Selon lui, il faudrait revoir en profondeur le mode de production pour l'adapter aux nouvelles contraintes. "Pour que ce soit viable économiquement, il faut apporter de la valeur ajoutée. Et donc passer sur de la qualité, de la vente directe, de la transformation à la ferme". C'est le modèle qu'a choisi Thomas Maurice quand il s'est installé.

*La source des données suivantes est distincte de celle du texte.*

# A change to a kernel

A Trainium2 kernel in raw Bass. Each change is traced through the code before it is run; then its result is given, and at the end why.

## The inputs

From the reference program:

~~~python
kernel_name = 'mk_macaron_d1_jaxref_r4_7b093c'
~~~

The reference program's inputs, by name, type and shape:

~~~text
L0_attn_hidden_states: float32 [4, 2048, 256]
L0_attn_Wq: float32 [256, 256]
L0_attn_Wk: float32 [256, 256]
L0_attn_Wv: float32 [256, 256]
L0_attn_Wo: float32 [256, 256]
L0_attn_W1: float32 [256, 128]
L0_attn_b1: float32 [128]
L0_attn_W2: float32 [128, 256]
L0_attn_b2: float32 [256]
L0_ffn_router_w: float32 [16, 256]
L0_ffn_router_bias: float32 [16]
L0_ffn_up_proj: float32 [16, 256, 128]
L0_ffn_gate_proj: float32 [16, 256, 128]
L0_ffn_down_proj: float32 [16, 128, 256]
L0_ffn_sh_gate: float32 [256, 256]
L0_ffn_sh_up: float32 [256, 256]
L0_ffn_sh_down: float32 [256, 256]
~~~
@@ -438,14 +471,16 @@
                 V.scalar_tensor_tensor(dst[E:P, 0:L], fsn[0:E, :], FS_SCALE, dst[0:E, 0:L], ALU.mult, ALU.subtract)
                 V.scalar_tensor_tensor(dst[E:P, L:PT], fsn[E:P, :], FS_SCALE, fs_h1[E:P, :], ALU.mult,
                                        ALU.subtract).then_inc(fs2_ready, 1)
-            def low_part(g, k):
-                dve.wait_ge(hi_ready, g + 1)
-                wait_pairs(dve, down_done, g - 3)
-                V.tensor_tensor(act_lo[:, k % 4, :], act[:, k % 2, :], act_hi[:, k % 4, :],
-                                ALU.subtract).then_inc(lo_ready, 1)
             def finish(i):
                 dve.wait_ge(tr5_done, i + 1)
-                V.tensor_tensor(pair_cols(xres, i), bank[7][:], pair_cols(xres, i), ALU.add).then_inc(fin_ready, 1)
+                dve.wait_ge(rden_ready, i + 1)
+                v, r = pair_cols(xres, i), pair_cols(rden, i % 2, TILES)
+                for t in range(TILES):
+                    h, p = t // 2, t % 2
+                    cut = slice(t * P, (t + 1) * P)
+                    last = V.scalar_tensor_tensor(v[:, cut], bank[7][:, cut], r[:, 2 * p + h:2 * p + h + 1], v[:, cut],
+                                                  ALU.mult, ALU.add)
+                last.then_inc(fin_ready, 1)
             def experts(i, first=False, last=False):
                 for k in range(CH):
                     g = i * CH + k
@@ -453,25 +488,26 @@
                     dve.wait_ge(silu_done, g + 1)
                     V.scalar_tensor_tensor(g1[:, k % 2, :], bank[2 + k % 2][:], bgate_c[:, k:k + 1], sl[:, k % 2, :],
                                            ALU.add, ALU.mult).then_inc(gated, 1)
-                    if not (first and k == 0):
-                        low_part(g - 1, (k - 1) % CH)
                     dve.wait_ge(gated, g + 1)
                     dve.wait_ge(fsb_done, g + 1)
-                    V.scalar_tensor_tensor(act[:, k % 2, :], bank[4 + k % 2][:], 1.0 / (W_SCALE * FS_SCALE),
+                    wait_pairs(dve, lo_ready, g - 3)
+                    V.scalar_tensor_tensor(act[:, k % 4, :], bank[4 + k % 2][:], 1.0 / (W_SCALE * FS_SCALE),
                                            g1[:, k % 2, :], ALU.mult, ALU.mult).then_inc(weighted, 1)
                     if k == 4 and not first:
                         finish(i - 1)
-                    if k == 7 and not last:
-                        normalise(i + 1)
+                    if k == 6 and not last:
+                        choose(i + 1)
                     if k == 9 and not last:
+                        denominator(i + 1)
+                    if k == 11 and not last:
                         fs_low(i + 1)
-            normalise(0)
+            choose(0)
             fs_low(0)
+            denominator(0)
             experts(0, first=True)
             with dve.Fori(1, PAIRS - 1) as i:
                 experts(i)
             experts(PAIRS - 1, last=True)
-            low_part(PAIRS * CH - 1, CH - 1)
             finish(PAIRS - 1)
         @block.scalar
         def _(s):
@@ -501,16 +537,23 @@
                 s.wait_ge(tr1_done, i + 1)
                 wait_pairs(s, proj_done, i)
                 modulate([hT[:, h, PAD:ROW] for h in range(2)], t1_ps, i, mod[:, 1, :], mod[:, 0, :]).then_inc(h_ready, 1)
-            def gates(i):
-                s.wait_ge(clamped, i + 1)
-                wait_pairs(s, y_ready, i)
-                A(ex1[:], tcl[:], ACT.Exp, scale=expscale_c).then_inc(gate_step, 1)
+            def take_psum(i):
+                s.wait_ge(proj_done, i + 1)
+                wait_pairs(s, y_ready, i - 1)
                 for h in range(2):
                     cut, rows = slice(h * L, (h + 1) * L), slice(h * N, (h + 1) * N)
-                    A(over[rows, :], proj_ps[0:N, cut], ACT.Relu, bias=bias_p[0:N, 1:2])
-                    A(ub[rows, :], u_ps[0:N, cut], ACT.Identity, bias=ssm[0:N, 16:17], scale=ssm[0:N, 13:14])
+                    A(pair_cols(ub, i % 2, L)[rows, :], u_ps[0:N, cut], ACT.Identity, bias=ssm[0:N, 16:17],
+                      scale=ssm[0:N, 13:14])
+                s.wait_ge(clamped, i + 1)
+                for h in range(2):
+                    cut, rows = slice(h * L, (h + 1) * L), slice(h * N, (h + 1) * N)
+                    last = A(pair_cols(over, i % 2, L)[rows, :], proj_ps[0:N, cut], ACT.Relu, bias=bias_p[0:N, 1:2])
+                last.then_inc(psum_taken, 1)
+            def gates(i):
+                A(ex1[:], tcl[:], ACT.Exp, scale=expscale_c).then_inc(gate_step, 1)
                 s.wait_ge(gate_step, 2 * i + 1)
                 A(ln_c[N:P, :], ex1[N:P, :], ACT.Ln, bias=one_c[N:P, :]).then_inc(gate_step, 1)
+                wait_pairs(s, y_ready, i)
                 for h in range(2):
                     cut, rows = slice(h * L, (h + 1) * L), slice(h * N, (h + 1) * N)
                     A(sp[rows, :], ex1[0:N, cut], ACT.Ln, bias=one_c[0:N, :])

Avant, l'agriculture s'imposait sur tous les territoires de manière un peu standard. En fait, on se rend compte que la nature est plus forte que nous. C'est à nous de nous adapter et donc de bien réfléchir au système agricole que l'on veut mettre en place en fonction des territoires.
"Faire les bons choix"
Le changement climatique marque profondément les décisions de l'éleveur. "On est malgré tout une ferme récente, on se projette beaucoup sur le long-terme. Aujourd'hui, on a des choix à faire et il faut faire les bons choix par rapport à la suite. Par exemple, j'ai des envies de diversification. On peut se poser la question d'avoir quelques vaches laitières pour faire du fromage, mais en même temps je me dis que ce n'est peut-être pas le bon plan. Avec les sécheresses qu'on connaît, ce n'est pas engageant. Aujourd'hui, la dimension sécheresse à répétition est complètement intégrée dans nos réflexions.""L'eau va devenir le nerf de la guerre. Cela va devenir de l'or. Elle est précieuse et il faut qu'on l'économise, qu'on la valorise au mieux." Une question encore plus prégnante alors que sa compagne, Lorette Vugier, s'est lancée cette année dans la culture de plantes aromatiques à la ferme. Pour être plus autonome, le couple envisage de construire un bassin d'orage pour stocker les eaux de pluie, mais cela représente un investissement important.
La ressource en eau n'est pas infinie. Elle ne l'a jamais été mais elle l'est encore moins aujourd'hui. On en a de plus en plus conscience.
Dès son installation en 2013, Thomas Maurice a fait des choix tranchés. Il s'étonne donc des projets qui ne prennent pas suffisamment en compte à ses yeux le changement climatique. "Je trouve dingue qu'aujourd'hui, il y ait des installations qui restent sur le système actuel, notamment en élevage bovin allaitant, sans prendre en compte les limites qu'on voit aujourd'hui."
Il faut vraiment réfléchir sur le fond, sur la viabilité des projets. Bien sûr, il y a des possibilités de limiter la casse. Aujourd'hui, on peut faire des rétentions d'eau mais ça reste des rustines à mon sens. Ce n'est pas ces outils qui vont faire qu'on va résister sur la durée. Il faut vraiment qu'on ait des systèmes adaptés au nouveau contexte et aux territoires.
Le gouvernement présentera à la rentrée un plan de relance tourné vers le changement climatique, qui doit également concerner le monde agricole . Thomas Maurice espère qu'il en sortira des mesures positives pour l'agriculture, mais il n'en est pas certain. "Là où j'ai une crainte, c'est que ce soit un peu gaspillé à proposer des investissements un peu à tord et à travers pour maintenir des systèmes qui sont aux abois. Je pense qu'il faut vraiment changer de logiciel et qu'on pense l'agriculture différemment. Il faudra du courage politique pour ça."